Zusätzlich werden am untersuchten Baum Neigungssensoren angebracht, die genau messen, wie stark sich der Stamm unter der Zugkraft bewegt. Spezielle Messgeräte zeichnen außerdem die Verformung der Randfasern des Holzes direkt unter der Rinde auf – ein wichtiger Hinweis darauf, wie der Baum innere Spannungen aufnimmt.
Alle Messwerte – von der eingeleiteten Zugkraft über die Baumhöhe bis zur Kronenfläche und zum Versuchsaufbau – werden in einer Software zusammengeführt und ausgewertet. Daraus wird ein sogenannter Sicherheitsfaktor berechnet: Je höher dieser Faktor, desto standsicherer ist der Baum.

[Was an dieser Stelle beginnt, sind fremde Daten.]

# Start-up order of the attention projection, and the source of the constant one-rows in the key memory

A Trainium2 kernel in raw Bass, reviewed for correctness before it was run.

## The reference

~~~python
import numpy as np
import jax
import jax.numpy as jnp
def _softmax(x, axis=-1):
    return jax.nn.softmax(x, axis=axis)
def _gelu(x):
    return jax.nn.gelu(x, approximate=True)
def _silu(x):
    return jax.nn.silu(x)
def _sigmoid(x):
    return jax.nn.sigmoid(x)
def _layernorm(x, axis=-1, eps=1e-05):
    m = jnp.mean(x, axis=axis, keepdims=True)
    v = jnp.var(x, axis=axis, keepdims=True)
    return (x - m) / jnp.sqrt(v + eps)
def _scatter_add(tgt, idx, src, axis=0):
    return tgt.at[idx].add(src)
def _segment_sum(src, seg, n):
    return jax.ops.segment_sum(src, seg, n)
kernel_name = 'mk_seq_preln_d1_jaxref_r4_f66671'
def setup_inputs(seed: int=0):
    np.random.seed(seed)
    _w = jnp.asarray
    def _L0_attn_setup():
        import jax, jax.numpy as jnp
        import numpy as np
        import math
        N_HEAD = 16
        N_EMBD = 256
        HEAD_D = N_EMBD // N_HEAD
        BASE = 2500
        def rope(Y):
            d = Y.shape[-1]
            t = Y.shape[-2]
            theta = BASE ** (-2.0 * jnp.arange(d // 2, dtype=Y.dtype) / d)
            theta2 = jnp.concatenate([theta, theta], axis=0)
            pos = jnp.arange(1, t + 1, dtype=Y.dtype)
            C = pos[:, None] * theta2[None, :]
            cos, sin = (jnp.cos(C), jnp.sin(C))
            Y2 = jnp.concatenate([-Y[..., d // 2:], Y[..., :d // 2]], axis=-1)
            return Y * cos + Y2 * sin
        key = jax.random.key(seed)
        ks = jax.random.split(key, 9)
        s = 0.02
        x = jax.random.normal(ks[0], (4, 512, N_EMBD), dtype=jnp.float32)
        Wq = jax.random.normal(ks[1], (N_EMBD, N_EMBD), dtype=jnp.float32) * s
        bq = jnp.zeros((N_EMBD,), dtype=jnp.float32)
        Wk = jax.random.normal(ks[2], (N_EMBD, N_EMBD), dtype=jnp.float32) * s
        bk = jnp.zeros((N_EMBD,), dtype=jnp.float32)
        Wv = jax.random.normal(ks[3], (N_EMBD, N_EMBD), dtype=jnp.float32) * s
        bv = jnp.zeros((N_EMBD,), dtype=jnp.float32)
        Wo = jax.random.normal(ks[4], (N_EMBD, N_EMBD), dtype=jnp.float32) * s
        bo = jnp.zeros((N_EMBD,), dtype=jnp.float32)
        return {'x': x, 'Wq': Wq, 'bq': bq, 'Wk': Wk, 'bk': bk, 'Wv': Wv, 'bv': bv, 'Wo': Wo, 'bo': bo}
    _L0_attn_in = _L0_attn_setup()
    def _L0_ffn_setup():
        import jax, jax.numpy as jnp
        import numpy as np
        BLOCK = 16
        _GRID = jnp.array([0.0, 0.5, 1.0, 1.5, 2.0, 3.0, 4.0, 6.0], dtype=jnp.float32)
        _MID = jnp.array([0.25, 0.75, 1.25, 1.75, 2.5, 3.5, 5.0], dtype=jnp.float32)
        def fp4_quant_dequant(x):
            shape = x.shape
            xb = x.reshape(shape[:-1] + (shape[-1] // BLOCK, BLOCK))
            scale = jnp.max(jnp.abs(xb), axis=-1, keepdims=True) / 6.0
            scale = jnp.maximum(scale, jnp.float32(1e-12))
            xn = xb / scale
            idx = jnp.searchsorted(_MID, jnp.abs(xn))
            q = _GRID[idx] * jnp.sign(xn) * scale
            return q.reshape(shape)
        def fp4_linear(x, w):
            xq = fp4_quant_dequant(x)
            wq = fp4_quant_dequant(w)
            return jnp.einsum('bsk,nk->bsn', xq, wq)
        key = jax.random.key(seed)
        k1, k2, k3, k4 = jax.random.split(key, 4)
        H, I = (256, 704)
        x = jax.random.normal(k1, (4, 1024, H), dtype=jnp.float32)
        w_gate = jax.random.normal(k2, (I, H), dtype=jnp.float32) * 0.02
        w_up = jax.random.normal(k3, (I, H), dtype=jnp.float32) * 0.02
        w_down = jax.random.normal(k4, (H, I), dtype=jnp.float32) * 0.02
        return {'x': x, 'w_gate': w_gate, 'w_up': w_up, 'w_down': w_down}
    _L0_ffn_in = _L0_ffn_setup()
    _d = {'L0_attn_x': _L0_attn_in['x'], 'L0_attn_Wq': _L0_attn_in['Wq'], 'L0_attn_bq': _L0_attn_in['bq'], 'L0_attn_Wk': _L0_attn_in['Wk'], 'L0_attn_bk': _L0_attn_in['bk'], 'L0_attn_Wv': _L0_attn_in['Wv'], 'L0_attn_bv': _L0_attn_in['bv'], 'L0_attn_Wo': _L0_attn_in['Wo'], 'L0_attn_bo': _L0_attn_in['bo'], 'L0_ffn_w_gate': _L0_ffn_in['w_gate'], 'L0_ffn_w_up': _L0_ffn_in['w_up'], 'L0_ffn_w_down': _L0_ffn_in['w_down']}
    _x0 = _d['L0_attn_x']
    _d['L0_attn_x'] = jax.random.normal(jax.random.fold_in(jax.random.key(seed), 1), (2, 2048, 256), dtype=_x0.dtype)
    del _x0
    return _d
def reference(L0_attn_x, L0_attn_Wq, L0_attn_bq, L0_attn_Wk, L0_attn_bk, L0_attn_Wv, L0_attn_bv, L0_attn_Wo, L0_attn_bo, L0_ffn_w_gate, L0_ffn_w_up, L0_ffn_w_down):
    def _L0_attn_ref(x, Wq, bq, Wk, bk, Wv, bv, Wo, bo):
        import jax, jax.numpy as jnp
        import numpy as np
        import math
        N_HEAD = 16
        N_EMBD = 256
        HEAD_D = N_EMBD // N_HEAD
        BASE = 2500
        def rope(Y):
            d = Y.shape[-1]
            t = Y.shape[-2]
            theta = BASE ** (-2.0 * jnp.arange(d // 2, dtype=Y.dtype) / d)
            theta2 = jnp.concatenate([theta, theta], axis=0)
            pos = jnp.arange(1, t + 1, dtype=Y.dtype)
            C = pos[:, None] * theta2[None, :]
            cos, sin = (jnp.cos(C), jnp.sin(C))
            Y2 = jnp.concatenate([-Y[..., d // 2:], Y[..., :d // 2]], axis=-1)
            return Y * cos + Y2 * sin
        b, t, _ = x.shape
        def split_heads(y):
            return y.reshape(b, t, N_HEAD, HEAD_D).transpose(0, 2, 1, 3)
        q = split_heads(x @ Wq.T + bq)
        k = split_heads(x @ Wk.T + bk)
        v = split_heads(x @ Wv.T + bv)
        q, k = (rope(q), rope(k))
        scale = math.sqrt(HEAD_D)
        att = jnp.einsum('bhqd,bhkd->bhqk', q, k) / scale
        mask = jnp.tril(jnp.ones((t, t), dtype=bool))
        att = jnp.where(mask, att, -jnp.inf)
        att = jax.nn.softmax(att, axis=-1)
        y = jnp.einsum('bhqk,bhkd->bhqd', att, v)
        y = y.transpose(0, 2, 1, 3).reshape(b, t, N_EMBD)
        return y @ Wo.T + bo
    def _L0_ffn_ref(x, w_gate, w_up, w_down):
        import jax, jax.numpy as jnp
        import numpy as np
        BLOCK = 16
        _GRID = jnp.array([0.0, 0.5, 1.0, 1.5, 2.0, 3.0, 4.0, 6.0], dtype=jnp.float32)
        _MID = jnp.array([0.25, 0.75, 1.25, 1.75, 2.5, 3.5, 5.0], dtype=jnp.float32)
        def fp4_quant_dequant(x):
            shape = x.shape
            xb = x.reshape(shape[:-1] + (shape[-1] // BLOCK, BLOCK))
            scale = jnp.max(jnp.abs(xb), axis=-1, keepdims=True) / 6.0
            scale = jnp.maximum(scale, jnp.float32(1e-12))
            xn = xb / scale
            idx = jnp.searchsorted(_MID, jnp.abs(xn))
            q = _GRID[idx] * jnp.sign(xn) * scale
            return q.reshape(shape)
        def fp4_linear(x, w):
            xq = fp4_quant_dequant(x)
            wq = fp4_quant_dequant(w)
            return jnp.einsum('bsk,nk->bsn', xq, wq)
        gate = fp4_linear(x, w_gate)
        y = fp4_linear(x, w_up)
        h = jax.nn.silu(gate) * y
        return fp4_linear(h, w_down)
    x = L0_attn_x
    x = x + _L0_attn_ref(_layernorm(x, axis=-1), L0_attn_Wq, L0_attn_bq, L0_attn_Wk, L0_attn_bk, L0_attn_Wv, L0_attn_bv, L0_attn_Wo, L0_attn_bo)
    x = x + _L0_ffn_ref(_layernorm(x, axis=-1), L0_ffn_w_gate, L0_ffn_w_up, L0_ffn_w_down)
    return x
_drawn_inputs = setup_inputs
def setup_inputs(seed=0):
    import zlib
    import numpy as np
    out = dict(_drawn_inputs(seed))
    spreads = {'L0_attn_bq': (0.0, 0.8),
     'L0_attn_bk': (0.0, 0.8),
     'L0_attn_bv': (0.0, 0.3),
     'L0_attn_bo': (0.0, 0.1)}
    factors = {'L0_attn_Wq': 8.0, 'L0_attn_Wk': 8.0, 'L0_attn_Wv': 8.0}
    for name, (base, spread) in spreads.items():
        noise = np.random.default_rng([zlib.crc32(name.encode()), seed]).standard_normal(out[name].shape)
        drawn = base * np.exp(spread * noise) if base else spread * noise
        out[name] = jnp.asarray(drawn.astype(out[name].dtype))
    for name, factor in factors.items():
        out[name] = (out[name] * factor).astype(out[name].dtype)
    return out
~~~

Die Ergebnisse helfen dabei einzuschätzen, ob ein Baum weiterhin regulär kontrolliert werden kann, häufiger überprüft werden sollte oder ob weitere Untersuchungen – wie Bohrwiderstandsmessungen – sinnvoll sind, um die Bruchsicherheit zu beurteilen.
„Der Zugversuch gibt uns deutlich präzisere Hinweise darauf, wie verkehrssicher ein Baum wirklich ist. Gerade bei Bäumen, die äußerlich gesund wirken, aber Schäden im Wurzelbereich haben könnten, ist das eine große Hilfe. So können wir viel besser entscheiden, welche Maßnahmen notwendig sind“, so Reinhold Adrian, Geschäftsbereichsleiter Grünflächen und Friedhöfe bei den Wirtschaftsbetrieben.
Erste Untersuchungen in Hamborn erfolgt
Im Dezember wurden im „Morianswäldchen“ nahe des Hamborner Altmarktes erstmals Zugversuche durchgeführt, um die Standsicherheit der dortigen Bäume zu prüfen. Die Messungen zeigten bei einem Großteil der Bäume Auffälligkeiten, die auf eine Schwächung im Wurzelbereich hindeuteten. Daraufhin wurden ergänzende Boden- und Wurzeluntersuchungen vorgenommen. Diese bestätigten einen großflächigen Pilzbefall, der sich im Boden ausgebreitet und einen Großteil der Bäume erfasst hat. Durch die geschädigten Wurzeln sind von den 29 geprüften Bäumen 25 Bäume so stark in ihrer Standsicherheit beeinträchtigt, dass die Verkehrssicherheit nicht mehr gegeben ist und sie gefällt werden müssen.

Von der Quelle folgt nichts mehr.